Unit Plan 26 (Grade 7 Science): Engineering Genetic Solutions

Grade 7 unit evaluating trait-focused designs in agriculture and conservation using criteria, constraints, data, and models to recommend solutions.

Unit Plan 26 (Grade 7 Science): Engineering Genetic Solutions

Focus: Evaluate design solutions that change or manage traits in populations (e.g., crops, livestock, wildlife) using criteria, constraints, data, and models in agricultural and conservation contexts.

Grade Level: 7

Subject Area: Science (Life Science — Traits & Human Impact; Engineering Design)

Total Unit Duration: 5 sessions (one week), 50–60 minutes per session


I. Introduction

In this unit, students act as design reviewers for trait-focused solutions in agriculture and conservation. Building on their understanding of artificial selection and traits, they examine design problems where humans want certain traits (e.g., disease resistance, drought tolerance, stronger populations) and must choose among competing solutions. Students use criteria and constraints, analyze test data, and develop simple models (simulations) to generate data for improving designs. By the end, they produce a design review recommendation supported by evidence, aligned with MS-ETS1-2–4.

Essential Questions

  • How can we clearly describe a trait-related design problem in agriculture or conservation using criteria and constraints?
  • How do scientists and engineers evaluate competing design solutions using data and systematic processes instead of guesses?
  • How can models and simulations help us generate data to improve trait-focused designs before using them in real ecosystems?
  • Why is it important to think about tradeoffs, genetic diversity, and long-term impacts when choosing trait-focused solutions?
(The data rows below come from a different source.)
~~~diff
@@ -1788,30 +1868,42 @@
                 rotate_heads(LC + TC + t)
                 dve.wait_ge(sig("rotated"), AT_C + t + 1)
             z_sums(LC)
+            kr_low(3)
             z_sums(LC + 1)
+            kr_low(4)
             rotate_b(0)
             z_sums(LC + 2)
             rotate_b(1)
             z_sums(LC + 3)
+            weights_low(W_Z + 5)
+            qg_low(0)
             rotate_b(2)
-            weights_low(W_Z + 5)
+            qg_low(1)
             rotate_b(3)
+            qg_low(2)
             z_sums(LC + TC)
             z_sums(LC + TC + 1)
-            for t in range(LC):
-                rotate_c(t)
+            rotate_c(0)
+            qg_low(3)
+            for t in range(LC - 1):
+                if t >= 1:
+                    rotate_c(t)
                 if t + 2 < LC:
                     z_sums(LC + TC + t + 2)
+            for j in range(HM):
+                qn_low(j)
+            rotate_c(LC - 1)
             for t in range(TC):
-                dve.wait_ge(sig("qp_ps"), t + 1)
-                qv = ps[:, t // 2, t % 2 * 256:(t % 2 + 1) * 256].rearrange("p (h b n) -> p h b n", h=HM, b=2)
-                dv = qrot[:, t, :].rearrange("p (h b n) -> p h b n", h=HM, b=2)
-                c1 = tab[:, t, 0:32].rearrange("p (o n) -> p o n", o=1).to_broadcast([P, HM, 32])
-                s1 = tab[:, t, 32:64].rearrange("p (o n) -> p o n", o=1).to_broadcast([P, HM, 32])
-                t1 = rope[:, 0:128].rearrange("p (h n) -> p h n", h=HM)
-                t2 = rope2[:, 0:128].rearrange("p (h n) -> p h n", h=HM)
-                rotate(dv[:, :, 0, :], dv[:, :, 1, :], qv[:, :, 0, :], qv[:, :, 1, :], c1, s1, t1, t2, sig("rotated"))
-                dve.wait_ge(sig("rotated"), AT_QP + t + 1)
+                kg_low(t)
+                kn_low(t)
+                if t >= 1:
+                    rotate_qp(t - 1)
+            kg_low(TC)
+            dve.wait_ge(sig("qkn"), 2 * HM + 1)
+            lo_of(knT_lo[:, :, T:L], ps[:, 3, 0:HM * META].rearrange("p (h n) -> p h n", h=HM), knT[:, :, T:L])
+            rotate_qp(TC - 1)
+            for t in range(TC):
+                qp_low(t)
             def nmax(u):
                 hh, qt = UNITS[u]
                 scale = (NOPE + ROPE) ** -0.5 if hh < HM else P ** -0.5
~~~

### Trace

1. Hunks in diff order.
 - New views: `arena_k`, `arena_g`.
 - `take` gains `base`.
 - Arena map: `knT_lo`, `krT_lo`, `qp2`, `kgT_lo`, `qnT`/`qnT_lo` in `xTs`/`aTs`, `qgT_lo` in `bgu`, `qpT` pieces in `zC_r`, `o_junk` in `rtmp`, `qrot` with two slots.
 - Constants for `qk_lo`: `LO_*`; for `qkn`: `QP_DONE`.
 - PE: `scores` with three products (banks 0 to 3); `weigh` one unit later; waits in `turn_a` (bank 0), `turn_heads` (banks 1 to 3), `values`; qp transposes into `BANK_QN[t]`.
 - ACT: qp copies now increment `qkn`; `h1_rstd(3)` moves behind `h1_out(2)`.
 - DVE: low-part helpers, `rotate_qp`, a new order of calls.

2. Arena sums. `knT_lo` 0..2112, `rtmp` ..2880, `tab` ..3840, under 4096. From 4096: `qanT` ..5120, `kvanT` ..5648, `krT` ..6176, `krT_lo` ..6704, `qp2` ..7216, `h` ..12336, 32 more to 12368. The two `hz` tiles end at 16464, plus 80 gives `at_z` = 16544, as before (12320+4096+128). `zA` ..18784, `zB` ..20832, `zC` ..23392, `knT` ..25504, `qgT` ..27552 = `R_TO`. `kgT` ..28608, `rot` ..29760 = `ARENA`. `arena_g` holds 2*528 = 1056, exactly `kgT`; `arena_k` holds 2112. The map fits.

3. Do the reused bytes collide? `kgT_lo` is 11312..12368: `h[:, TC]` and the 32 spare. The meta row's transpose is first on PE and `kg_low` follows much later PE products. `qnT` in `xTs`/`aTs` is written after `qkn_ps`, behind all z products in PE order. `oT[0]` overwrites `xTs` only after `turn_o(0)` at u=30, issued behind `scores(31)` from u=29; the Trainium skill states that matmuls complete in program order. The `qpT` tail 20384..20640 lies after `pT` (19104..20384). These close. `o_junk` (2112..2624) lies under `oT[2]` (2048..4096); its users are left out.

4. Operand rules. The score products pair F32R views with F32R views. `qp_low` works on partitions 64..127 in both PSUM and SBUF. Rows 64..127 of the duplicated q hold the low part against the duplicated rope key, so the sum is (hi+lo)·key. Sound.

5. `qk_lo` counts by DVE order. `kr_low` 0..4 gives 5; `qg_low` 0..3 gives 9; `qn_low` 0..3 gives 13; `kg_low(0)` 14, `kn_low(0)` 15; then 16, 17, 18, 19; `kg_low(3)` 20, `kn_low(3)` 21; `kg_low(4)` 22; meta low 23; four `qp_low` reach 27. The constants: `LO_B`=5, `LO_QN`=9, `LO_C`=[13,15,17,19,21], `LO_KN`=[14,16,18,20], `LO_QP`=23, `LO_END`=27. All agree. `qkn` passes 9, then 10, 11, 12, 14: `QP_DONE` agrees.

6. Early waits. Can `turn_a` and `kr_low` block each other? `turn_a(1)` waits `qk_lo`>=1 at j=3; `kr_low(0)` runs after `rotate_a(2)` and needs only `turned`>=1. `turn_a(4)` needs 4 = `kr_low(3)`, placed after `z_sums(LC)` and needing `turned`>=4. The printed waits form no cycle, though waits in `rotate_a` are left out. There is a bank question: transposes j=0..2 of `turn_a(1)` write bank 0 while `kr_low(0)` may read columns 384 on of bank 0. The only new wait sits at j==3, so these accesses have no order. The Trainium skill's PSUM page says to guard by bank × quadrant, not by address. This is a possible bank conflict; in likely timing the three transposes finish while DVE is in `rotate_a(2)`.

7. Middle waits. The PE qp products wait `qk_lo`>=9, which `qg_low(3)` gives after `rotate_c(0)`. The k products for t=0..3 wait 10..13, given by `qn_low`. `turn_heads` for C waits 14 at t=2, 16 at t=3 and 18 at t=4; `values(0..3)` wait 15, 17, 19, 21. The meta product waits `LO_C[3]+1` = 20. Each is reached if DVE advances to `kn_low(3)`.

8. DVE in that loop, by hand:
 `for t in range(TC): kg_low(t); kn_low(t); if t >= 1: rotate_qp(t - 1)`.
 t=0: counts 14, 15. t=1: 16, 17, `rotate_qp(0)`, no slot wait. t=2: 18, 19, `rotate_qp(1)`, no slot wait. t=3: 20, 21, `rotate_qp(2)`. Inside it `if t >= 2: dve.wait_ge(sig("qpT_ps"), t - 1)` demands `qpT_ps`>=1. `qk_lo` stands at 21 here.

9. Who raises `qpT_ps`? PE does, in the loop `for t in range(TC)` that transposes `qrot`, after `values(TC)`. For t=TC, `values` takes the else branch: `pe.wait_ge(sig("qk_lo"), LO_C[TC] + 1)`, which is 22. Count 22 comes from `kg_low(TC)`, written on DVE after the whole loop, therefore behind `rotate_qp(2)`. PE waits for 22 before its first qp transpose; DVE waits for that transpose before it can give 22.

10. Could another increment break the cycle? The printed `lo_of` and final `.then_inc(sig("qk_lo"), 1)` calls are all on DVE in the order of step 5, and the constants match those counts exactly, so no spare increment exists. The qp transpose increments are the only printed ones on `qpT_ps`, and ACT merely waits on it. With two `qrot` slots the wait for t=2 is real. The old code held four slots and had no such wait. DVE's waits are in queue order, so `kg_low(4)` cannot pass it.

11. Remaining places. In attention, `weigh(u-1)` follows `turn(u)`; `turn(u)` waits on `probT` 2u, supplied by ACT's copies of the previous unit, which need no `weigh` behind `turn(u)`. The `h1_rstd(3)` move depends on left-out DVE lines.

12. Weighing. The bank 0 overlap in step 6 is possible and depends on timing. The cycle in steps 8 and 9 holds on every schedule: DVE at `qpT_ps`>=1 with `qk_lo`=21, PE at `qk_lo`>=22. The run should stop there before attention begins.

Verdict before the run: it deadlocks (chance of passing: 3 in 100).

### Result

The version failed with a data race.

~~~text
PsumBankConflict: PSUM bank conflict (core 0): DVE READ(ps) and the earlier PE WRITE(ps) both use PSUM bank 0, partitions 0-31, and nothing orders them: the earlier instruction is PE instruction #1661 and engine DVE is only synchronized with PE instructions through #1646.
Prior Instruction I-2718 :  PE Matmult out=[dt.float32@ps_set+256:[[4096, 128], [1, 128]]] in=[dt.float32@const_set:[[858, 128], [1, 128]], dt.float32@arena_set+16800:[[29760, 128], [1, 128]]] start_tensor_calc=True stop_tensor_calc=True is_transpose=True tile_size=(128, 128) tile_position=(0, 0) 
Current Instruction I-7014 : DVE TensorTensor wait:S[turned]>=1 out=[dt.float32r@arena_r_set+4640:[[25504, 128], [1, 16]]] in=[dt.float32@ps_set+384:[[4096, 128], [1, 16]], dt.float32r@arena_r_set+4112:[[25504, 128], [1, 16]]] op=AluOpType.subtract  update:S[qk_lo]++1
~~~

II. Objectives and Standards

Learning Objectives — Students will be able to:

  1. Describe a trait-focused design problem (e.g., improving crop resilience or supporting a threatened population) using clear criteria and constraints.
  2. Use a decision matrix or similar tool to evaluate and compare competing design solutions based on how well they meet criteria and respect constraints.
  3. Analyze data from tests or simulations (tables, graphs) to determine similarities and differences in how well designs perform.
  4. Develop and use a model or simulation (e.g., trait tokens, cards, beads, or simple digital/graph models) to generate data on how a design might affect traits and population outcomes over repeated trials.
  5. Construct a Design Review Recommendation that explains which solution they recommend and how they would improve it, using evidence from their evaluations, data analysis, and models (aligned with MS-ETS1-2–4).
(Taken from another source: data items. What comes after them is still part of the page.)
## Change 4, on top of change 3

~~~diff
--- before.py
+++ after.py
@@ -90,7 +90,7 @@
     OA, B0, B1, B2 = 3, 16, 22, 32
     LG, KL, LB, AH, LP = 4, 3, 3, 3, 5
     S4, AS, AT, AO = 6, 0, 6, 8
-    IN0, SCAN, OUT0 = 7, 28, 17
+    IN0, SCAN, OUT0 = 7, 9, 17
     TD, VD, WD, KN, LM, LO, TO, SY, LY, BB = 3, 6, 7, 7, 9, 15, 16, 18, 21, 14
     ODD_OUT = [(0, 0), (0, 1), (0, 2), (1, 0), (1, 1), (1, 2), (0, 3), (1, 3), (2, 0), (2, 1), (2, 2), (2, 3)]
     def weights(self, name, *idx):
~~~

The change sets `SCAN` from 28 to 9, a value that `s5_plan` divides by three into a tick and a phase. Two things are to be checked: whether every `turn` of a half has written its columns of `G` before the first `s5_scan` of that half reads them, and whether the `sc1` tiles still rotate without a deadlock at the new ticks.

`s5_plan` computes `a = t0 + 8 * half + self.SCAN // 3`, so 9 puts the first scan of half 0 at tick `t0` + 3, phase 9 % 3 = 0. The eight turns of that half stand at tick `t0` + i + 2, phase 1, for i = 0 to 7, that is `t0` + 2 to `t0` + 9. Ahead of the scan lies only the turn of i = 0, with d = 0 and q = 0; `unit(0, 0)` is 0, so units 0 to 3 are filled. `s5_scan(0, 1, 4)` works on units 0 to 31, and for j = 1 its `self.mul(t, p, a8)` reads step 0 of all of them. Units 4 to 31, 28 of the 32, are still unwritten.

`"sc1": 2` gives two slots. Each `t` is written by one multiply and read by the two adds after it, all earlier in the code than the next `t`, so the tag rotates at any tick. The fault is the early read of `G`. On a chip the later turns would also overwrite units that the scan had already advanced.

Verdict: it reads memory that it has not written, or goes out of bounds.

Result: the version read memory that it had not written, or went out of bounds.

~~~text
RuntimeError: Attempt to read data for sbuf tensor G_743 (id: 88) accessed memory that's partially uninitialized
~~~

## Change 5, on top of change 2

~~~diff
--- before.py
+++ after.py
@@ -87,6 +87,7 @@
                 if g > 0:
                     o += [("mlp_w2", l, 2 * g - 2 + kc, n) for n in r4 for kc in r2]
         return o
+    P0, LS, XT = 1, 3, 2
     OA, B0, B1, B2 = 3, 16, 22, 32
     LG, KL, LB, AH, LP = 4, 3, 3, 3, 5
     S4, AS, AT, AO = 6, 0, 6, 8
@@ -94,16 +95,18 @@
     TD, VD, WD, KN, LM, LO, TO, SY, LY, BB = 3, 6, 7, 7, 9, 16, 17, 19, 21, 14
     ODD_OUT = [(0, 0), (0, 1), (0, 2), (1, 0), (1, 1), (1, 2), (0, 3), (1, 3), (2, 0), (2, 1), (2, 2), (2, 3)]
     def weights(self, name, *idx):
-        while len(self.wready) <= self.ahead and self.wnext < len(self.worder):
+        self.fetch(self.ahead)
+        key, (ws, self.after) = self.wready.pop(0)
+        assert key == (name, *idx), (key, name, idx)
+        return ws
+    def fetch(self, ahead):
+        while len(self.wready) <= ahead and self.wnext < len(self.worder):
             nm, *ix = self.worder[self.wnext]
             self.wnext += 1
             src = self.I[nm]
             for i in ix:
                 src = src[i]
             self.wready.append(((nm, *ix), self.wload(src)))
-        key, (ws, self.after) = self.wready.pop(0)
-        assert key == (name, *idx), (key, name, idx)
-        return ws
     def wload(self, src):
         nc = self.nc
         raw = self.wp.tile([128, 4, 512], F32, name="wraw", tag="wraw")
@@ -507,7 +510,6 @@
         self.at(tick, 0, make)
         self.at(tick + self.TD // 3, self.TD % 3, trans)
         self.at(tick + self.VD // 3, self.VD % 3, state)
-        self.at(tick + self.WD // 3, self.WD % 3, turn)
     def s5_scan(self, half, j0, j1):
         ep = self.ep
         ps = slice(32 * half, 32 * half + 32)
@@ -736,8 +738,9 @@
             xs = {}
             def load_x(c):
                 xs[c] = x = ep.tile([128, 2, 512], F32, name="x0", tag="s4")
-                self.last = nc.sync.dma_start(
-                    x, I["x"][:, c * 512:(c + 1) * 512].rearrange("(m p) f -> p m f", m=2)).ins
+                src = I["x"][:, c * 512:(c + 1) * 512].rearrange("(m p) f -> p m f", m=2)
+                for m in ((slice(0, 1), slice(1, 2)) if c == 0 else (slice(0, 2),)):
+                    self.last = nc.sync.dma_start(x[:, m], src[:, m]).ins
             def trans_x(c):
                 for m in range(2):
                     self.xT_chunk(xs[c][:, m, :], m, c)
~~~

Standards Alignment — 7th Grade (NGSS-based custom)

  • MS-ETS1-2 — Evaluate competing design solutions using a systematic process to determine how well they meet the criteria and constraints of a problem.
  • MS-ETS1-3 — Analyze data from tests to determine similarities and differences among several design solutions to identify which best meets the criteria.
  • MS-ETS1-4 — Develop a model to generate data for iterative testing and modification of a proposed object, tool, or process so that an optimal design can be achieved.

Success Criteria — Student Language

  • I can clearly describe a design problem involving traits and name its criteria and constraints.
  • I can compare design solutions using a decision matrix or rating system instead of just picking my favorite.
  • I can analyze test data (tables or graphs) to decide which design worked better and why.
  • I can build and run a simple model or simulation to generate data on how a trait-focused design might affect a population or yield over time.
  • I can write or present a design recommendation that uses data, criteria/constraints, and model results to justify my choice and suggest improvements.